Abstract:This work presents a systematic investigation into modernizing Vision Transformer backbones by leveraging architectural advancements from the past five years. While preserving the canonical Attention-FFN structure, we conduct a component-wise refinement involving normalization, activation functions, positional encoding, gating mechanisms, and learnable tokens.

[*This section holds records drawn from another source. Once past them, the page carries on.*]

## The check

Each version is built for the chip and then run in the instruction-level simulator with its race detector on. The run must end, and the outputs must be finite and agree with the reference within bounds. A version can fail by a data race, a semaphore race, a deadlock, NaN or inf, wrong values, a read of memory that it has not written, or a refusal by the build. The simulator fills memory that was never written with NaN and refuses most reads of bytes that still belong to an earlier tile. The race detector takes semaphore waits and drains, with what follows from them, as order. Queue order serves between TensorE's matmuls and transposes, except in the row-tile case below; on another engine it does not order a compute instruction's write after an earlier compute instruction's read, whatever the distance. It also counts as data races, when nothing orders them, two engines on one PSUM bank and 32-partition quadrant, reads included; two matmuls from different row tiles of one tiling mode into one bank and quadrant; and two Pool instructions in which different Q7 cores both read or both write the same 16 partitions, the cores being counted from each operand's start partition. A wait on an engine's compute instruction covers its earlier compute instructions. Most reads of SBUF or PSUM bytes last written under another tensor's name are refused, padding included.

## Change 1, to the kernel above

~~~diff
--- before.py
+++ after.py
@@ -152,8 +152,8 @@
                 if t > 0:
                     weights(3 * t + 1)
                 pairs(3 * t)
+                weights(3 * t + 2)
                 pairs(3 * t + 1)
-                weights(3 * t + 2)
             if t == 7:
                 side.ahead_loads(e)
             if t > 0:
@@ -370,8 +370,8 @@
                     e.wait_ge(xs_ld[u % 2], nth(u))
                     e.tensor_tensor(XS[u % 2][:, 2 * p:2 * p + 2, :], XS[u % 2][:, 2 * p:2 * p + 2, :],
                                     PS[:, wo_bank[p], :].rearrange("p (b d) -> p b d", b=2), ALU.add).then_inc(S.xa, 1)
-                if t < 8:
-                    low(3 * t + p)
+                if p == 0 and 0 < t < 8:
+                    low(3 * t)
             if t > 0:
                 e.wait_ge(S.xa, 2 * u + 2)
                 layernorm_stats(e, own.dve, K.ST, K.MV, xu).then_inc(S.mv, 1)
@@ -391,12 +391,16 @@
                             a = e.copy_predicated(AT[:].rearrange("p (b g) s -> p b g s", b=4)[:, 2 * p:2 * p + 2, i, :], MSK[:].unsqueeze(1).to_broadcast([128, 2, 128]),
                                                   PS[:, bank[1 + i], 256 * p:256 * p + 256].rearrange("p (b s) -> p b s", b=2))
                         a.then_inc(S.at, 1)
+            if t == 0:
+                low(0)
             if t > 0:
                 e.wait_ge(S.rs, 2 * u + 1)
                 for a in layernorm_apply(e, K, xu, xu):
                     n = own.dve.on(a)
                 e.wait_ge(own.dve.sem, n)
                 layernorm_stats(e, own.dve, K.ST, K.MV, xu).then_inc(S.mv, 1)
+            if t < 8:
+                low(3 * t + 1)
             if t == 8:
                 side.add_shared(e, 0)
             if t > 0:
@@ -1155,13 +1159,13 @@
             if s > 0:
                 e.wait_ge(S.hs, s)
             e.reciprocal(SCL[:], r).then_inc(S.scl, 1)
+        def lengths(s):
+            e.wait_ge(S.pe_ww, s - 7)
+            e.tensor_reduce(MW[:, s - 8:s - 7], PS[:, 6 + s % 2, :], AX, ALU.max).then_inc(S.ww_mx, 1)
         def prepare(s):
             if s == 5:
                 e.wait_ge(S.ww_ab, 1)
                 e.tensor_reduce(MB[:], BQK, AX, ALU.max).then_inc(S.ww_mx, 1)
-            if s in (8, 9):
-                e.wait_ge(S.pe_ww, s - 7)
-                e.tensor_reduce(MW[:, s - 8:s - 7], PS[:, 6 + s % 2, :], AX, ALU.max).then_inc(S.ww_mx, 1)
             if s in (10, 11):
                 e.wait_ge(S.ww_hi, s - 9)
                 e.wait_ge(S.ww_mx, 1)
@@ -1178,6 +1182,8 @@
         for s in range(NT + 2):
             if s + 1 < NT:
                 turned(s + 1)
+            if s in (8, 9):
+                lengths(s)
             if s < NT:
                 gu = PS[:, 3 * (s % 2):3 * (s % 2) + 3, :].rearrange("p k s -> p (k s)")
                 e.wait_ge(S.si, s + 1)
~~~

These updates form a new generation of Vision Transformers, which we call ViT-5. Extensive experiments demonstrate that ViT-5 consistently outperforms state-of-the-art plain Vision Transformers across both understanding and generation benchmarks. On ImageNet-1k classification, ViT-5-Base reaches 84.2\% top-1 accuracy under comparable compute, exceeding DeiT-III-Base at 83.8\%. ViT-5 also serves as a stronger backbone for generative modeling: when plugged into an SiT diffusion framework, it achieves 1.84 FID versus 2.06 with a vanilla ViT backbone. Beyond headline metrics, ViT-5 exhibits improved representation learning and favorable spatial reasoning behavior, and transfers reliably across tasks. With a design aligned with contemporary foundation-model practices, ViT-5 offers a simple drop-in upgrade over vanilla ViT for mid-2020s vision backbones.